ECLI:NL:HR:2004:AO4149
Hoge Raad
- Cassatie
- P. Neleman
- H.A.M. Aaftink
- O. de Savornin Lohman
- A. Hammerstein
- F.B. Bakels
- Rechtspraak.nl
Cassatieverzoek tot ontslag curator in faillissement Delcon Nederland B.V.
In deze zaak heeft verzoeker, die pro se en als lasthebber van WERO BEHEER B.V. optreedt, cassatie ingesteld tegen de beschikking van de rechtbank Breda. Het verzoekschrift, ingediend op 5 februari 2003, had als doel de curator in het faillissement van Delcon Nederland B.V. te ontslaan en te vervangen door een andere curator, of in ieder geval een tweede curator aan te stellen. De curator heeft het verzoek bestreden en verzocht om verzoeker niet-ontvankelijk te verklaren. De rechtbank heeft de rechter-commissaris gehoord en op 4 juli 2003 de verzoeker niet-ontvankelijk verklaard. Verzoeker heeft hiertegen cassatie ingesteld.

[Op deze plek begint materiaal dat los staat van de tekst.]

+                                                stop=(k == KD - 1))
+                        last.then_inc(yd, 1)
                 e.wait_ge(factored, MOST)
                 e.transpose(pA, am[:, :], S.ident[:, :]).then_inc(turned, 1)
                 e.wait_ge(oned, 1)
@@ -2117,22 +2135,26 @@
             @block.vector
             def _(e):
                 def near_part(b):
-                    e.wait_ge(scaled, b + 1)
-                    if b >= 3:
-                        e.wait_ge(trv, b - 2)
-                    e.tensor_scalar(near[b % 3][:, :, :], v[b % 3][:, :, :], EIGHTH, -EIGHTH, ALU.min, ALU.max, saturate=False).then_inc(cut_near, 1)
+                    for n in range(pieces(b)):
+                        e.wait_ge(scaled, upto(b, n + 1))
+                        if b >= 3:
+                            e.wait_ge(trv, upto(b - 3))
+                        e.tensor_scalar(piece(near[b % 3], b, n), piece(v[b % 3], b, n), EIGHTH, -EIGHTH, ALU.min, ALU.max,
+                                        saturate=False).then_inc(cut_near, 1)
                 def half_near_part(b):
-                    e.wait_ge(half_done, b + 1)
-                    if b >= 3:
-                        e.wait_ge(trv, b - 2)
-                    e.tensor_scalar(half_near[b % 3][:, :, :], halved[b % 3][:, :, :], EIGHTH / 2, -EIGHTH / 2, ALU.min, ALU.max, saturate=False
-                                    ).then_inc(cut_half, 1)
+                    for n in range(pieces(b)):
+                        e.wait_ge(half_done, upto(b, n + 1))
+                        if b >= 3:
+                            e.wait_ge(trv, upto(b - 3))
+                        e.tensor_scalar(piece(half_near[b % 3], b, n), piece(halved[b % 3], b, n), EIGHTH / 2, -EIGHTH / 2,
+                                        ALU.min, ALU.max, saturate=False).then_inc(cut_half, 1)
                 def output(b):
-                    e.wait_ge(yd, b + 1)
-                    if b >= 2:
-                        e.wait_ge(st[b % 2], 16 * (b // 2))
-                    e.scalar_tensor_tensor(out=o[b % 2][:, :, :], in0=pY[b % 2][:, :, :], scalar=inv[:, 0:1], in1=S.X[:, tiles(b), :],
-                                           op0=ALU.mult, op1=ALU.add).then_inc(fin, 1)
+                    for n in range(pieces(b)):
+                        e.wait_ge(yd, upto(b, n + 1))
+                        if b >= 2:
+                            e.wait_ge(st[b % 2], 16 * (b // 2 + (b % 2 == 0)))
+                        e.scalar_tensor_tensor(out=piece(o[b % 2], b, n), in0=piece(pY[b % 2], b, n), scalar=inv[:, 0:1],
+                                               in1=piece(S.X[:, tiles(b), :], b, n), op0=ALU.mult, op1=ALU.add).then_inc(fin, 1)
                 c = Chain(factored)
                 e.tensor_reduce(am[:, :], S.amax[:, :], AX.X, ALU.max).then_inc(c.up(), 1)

De Hoge Raad heeft het cassatieberoep van verzoeker verworpen. De advocaat-generaal L. Timmerman had in zijn conclusie tot verwerping van het beroep geadviseerd. De Hoge Raad oordeelde dat de bestuurder van een vennootschap die op grond van artikel 2:248 BW aansprakelijk is voor de schulden van de vennootschap, niet automatisch crediteur van de failliete vennootschap is. Dit betekent dat de bestuurder die aan de boedel betaalt, geen regresrecht op de boedel verkrijgt, wat in strijd zou zijn met de verplichting om het tekort van de boedel aan te vullen.
Daarnaast oordeelde de Hoge Raad dat de rechtbank terecht had vastgesteld dat WERO haar positie als schuldeiser misbruikte door verzoeker een rechtsingang te bieden die hem niet toekwam. De Hoge Raad concludeerde dat verzoeker geen belang had bij de behandeling van de overige middelen, en veroordeelde hem in de kosten van het geding in cassatie, die op € 267,69 aan verschotten en € 1.135,-- voor salaris werden begroot.